**SUPPLIED MATERIAL:**
»»

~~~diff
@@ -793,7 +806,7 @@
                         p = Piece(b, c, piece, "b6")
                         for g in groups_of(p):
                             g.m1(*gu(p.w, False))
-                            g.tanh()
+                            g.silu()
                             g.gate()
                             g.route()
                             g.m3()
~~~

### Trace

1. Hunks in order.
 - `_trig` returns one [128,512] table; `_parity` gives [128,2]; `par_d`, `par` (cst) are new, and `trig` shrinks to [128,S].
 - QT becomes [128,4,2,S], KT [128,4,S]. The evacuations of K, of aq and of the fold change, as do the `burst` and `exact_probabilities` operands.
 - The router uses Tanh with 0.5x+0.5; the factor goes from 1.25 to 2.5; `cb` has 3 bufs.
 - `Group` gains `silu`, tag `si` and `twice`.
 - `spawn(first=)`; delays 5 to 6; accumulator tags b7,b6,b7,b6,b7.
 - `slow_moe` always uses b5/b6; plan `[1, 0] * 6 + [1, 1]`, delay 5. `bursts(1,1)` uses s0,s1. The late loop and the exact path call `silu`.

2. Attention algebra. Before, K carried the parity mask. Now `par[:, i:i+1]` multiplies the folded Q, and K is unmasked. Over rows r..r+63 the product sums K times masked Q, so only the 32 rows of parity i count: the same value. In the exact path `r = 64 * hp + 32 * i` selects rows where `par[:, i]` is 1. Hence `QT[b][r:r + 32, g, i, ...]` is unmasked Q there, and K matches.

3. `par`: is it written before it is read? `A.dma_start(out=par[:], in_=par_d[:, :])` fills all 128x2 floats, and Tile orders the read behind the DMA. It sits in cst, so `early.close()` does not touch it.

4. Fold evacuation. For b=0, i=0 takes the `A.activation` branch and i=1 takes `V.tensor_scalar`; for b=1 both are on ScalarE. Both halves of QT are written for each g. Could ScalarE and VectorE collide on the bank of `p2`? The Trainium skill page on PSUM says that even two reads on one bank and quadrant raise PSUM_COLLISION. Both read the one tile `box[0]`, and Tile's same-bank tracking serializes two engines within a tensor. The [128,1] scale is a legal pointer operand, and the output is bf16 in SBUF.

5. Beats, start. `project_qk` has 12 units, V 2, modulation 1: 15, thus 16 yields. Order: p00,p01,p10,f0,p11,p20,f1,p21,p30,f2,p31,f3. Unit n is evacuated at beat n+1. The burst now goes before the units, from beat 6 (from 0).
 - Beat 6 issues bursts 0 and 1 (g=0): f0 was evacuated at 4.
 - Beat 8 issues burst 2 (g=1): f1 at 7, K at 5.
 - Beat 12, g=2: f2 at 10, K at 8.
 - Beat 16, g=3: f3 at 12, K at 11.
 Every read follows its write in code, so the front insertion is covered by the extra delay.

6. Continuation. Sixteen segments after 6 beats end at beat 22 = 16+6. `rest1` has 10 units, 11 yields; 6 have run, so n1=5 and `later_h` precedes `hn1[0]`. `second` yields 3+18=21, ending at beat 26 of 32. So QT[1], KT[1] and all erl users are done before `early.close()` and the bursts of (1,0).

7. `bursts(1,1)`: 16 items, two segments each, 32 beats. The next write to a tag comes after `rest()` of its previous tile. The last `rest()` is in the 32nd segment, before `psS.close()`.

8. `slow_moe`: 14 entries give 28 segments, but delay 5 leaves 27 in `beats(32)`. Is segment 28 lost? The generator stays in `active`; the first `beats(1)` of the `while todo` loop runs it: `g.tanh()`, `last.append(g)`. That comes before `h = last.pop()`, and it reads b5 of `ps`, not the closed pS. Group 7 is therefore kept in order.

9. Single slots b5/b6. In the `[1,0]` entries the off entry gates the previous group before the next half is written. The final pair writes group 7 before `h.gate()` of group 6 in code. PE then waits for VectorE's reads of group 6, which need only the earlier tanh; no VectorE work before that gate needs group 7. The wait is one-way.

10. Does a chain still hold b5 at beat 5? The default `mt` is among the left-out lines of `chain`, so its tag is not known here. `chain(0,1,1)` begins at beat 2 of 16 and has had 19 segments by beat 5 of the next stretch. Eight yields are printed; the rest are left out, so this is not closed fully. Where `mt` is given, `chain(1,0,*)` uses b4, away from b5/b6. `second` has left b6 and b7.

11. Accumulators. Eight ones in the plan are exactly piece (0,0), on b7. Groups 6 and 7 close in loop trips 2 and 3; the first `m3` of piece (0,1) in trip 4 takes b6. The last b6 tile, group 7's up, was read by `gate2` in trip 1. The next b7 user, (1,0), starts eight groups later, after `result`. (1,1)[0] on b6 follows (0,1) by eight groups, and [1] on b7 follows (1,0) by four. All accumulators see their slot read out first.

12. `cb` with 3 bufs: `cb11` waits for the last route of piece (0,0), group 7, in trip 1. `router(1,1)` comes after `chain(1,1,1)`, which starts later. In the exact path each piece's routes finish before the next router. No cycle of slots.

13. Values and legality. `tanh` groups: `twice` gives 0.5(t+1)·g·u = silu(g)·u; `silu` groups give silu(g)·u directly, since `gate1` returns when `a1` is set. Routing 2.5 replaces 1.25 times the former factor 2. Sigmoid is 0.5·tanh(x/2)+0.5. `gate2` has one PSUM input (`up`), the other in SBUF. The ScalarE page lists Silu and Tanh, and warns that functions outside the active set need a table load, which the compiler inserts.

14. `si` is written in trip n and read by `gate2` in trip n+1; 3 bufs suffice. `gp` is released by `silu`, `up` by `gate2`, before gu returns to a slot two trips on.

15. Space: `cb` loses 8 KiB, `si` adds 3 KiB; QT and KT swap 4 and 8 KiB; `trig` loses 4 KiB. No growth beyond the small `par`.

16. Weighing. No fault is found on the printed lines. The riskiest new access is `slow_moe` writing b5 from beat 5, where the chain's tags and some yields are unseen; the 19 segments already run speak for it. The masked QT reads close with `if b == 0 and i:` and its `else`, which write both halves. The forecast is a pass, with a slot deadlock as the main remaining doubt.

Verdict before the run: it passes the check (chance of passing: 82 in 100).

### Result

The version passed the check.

««
»»

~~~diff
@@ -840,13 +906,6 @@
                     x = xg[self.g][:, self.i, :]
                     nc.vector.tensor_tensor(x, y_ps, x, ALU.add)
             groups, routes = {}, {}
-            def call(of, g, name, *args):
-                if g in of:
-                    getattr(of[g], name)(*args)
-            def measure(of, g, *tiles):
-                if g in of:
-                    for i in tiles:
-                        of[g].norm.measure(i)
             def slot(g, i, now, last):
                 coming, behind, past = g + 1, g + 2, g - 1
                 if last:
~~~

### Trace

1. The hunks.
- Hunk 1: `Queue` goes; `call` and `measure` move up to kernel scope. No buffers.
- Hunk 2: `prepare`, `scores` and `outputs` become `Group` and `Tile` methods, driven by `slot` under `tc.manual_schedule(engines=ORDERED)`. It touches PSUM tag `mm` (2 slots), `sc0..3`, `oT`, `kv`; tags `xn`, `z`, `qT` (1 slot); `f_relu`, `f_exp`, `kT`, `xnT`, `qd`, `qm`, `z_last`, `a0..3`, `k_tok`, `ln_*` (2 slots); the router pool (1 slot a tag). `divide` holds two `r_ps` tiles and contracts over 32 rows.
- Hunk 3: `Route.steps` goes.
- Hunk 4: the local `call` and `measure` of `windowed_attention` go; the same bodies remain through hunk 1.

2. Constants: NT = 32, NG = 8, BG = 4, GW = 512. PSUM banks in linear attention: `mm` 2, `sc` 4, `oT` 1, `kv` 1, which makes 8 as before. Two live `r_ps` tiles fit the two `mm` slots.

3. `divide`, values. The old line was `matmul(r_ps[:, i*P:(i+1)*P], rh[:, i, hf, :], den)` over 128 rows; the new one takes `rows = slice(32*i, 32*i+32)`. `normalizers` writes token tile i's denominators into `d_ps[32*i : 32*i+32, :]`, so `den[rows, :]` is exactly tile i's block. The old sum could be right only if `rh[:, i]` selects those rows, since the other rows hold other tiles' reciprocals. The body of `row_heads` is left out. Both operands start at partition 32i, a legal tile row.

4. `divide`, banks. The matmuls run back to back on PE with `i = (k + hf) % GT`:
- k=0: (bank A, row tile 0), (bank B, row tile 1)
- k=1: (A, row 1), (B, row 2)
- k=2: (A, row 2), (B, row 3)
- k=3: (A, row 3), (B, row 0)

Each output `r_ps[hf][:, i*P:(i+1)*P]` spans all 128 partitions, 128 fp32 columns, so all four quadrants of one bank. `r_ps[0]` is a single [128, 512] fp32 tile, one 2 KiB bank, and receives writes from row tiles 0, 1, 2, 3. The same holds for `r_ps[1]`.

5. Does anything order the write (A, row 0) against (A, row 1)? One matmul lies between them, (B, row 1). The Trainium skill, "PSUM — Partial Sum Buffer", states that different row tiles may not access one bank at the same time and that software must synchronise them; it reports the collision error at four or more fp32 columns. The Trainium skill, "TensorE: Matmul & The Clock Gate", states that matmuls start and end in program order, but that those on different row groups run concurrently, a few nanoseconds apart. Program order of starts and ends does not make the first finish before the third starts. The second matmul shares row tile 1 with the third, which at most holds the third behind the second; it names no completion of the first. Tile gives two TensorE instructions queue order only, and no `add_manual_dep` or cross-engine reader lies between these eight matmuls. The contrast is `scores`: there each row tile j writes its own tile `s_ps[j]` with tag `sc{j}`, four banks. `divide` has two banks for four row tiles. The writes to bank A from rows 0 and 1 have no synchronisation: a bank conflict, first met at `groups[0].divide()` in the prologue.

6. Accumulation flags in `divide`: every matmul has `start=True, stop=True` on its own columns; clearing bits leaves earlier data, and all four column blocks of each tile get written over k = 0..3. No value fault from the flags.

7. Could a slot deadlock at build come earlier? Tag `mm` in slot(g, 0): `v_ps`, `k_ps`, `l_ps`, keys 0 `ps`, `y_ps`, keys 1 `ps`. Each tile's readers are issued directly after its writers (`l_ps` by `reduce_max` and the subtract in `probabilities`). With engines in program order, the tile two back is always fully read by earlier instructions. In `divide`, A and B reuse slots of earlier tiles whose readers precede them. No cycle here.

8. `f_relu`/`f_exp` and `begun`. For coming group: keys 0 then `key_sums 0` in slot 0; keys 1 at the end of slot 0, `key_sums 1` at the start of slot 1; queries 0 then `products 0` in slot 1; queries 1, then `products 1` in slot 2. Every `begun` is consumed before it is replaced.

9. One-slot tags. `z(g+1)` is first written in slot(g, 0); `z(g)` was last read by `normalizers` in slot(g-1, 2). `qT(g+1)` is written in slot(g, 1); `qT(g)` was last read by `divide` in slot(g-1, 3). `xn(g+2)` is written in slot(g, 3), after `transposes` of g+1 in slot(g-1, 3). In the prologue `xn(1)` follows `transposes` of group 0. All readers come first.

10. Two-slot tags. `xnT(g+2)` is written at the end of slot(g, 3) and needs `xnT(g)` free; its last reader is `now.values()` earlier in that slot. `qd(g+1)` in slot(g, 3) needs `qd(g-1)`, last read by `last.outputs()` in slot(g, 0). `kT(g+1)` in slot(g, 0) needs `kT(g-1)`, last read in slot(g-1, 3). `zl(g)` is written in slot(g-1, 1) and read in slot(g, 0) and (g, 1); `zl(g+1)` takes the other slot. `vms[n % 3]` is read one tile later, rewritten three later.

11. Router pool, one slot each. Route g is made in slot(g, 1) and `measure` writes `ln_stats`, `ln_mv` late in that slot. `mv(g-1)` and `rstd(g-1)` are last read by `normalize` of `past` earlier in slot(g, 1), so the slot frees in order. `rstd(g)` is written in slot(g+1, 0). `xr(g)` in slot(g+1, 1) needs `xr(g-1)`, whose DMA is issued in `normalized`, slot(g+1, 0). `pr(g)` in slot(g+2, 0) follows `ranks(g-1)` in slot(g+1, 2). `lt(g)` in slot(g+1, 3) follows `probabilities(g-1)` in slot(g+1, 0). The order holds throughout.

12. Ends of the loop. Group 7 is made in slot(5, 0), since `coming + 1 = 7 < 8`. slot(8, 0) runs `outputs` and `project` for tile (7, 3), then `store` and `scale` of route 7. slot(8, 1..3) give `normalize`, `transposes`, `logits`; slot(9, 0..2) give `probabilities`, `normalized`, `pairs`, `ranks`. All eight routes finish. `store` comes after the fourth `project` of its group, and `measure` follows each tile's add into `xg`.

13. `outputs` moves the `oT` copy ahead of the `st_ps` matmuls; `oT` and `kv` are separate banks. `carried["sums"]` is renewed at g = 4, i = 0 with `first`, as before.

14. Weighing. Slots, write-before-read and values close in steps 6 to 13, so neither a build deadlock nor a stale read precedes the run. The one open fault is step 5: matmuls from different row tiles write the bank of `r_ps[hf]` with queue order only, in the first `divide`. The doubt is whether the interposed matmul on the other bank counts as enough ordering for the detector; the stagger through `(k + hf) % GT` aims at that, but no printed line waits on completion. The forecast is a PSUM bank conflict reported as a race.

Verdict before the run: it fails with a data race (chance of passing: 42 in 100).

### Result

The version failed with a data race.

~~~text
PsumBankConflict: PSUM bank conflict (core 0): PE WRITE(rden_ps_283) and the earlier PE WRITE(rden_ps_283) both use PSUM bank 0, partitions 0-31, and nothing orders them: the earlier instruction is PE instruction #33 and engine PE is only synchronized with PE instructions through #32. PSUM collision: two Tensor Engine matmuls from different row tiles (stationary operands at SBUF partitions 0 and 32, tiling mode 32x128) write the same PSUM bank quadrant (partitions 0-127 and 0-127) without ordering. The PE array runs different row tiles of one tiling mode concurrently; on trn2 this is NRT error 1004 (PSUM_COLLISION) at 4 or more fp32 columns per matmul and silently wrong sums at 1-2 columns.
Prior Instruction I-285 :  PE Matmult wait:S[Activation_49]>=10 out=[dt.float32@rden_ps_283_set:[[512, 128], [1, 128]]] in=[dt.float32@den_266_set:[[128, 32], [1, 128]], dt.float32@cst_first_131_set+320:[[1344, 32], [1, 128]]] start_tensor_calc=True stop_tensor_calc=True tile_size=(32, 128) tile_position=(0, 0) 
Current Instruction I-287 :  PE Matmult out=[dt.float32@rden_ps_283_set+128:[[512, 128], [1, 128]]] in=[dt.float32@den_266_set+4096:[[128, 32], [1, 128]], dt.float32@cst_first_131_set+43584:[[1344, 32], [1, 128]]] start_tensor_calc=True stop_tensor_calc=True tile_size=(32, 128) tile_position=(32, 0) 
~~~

««

**YOUR OBJECTIVE:**
Would you copy all lines in the records where the string "trig" appears?

**SOLUTION BELOW:**
 - `_trig` returns one [128,512] table; `_parity` gives [128,2]; `par_d`, `par` (cst) are new, and `trig` shrinks to [128,S].
15. Space: `cb` loses 8 KiB, `si` adds 3 KiB; QT and KT swap 4 and 8 KiB; `trig` loses 4 KiB. No growth beyond the small `par`.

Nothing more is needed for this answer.